最近の話題として、旧ジャニーズ事務所が新しい社名「Smile-up.」を採用したことが注目を集めています。この新しい名称に関して、「Smile-up」の正確な意味や和訳を知りたいと思っている方も少なからずいるようです。そう思っている方は知的好奇心の持ち主です。
Smile-Upとはどういう意味なのでしょうか?
まず、基本的な英語の用法から考えると、「Smile up」というフレーズは一般的ではありません。英語で他の人に微笑むときの表現は通常「smile at someone」であり、単に微笑むことを促す場合は「Smile!」となります。
Smile up!と命令形で言えば英語のネイティブはきっと「??」となるでしょう。(単にSmileと言いたいんだな、と推測はしてくれるでしょうが。)
今回のジャニーズの新名称の場合「Smile-up」という言葉は、おそらく一般的な英語の知識がない人が作り出した和製英語の可能性が考えられます。英語などの外国語の語句を使用して社名など名前をつける時は、その言語で本当にそういった表現があるのか、正しい表現なのかを常に確かめることが大切といえるでしょう。しかし、言語の面白さとは、その柔軟性や新しい表現の創出の可能性にもあるとも言えます。
背の低い人が背の高い人を見上げながら微笑む場面ならば「smile up at someone」という表現が成り立つかもしれません。ただ、これは「smile at」に「up」という方向性を加えた表現であってsmile upが通常の英語の表現であるとは言えないでしょう。
命令形としての「Smile up!」という表現は確かに存在しませんが、ジャニーズ事務所が選んだこの名前には、おそらく今回のジャニー喜多川氏の騒動でトーンダウンした展開から脱却し、ネガティブなイメージを払拭したいという背景があるためポジティブでかつ簡単な語句を選んで組み合わせたものを新社名にしたと思われます。ブランドや事務所の名前の選択には、多くの場合、その背後にストーリーや思いが込められています。

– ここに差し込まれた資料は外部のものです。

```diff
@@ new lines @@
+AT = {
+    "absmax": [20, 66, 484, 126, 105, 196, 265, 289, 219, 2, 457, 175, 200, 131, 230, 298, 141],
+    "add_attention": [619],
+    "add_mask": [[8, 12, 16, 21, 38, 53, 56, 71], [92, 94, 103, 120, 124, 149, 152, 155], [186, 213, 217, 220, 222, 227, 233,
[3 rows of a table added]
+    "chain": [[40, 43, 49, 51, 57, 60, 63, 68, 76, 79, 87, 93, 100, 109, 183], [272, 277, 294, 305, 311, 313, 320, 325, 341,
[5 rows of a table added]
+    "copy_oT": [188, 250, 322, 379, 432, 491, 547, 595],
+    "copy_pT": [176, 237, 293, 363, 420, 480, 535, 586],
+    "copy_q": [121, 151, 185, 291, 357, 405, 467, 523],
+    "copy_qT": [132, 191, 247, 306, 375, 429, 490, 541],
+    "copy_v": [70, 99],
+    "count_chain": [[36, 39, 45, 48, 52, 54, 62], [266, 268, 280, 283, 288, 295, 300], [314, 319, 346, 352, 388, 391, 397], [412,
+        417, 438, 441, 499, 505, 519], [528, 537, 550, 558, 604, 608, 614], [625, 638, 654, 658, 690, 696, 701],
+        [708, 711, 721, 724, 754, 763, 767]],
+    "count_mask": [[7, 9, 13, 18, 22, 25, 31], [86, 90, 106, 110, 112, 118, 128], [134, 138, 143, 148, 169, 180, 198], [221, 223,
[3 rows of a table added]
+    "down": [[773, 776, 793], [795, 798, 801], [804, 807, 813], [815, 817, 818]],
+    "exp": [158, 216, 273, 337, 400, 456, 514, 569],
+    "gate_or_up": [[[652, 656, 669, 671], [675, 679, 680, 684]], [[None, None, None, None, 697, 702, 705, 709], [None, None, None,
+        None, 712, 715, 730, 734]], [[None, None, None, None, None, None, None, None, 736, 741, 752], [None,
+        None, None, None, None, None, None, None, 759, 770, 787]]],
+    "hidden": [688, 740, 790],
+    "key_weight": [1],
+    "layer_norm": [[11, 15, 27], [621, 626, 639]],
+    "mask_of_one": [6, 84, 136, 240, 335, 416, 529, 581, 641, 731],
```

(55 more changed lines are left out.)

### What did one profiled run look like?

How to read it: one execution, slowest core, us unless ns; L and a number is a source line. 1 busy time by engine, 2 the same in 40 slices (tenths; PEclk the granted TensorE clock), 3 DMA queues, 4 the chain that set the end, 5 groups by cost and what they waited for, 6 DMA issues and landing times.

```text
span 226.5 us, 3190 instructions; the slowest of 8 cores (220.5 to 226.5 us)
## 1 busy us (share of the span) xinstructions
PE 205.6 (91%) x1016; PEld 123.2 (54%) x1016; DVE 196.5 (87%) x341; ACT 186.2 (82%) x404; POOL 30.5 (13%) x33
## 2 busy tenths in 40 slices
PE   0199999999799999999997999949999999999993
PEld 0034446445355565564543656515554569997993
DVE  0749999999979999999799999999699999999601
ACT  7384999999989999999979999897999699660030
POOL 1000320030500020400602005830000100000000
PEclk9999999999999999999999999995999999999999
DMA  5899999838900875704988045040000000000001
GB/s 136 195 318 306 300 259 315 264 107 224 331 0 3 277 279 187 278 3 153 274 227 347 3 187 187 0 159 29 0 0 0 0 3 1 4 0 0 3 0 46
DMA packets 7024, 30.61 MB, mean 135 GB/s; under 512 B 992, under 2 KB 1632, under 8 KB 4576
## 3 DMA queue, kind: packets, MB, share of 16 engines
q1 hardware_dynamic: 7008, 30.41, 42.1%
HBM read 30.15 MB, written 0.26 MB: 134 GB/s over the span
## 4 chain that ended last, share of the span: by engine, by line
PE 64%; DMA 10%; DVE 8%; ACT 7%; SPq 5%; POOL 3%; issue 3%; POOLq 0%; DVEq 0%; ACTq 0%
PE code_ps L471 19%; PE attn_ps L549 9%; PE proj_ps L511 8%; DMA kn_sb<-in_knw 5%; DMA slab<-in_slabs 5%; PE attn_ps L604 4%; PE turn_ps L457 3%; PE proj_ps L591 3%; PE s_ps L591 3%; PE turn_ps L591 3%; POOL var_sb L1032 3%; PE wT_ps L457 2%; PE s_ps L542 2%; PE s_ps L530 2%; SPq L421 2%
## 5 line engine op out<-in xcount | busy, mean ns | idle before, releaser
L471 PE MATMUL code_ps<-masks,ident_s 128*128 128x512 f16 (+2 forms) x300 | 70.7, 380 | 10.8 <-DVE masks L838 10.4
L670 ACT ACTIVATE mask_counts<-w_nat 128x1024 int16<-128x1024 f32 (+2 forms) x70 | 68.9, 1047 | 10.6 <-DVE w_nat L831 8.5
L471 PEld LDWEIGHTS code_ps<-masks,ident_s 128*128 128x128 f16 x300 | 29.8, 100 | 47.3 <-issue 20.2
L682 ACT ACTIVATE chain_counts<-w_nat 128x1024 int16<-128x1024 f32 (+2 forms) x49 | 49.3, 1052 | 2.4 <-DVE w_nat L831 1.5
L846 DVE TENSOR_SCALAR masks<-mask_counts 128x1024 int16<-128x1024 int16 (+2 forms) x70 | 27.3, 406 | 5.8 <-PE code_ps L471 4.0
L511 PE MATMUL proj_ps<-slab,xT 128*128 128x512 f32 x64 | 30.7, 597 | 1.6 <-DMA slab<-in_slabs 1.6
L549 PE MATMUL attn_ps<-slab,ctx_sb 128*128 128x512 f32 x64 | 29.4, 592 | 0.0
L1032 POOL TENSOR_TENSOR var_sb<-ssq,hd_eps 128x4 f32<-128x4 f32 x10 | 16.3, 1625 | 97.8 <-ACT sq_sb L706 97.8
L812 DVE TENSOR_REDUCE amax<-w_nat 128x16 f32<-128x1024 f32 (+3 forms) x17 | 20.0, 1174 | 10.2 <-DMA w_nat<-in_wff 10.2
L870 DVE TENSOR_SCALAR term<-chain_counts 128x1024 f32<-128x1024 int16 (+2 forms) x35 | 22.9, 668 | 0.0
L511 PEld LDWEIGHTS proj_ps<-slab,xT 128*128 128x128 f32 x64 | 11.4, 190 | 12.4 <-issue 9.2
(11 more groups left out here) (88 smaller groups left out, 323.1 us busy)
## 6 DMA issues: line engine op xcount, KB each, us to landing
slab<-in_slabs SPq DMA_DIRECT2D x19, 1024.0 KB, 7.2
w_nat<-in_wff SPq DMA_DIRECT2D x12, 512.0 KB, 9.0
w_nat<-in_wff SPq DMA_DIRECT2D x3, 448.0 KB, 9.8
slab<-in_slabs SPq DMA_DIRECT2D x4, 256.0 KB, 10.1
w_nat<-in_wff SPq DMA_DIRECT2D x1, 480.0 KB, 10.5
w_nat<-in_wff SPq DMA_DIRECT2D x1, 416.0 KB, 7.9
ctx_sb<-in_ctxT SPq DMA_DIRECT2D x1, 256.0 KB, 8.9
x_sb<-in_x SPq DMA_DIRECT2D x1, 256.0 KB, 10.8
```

ジャニーズの新名称を決めるに当たってSmile upのスラングの意味までは考えてはいなかったでしょうが、アメリカのスラングで「smile up」は、「人に対して作り笑いをして、気に入ってもらおうとする」という意味があります。また、「異性に対して、好意を示すために、作り笑いをして、可愛らしく振る舞う」という意味もあります。
例えば、
というように使われます。
「smile up」は、一般的にネガティブな意味合いで使われます。その人の本心が見えないという意味で、「作り笑い」や「媚び」と捉えられることが多いです。そのため、ビジネスやフォーマルな場では、あまり使われません。
このSmile upのスラングとして意味の認知度はアメリカで50%位と思われます。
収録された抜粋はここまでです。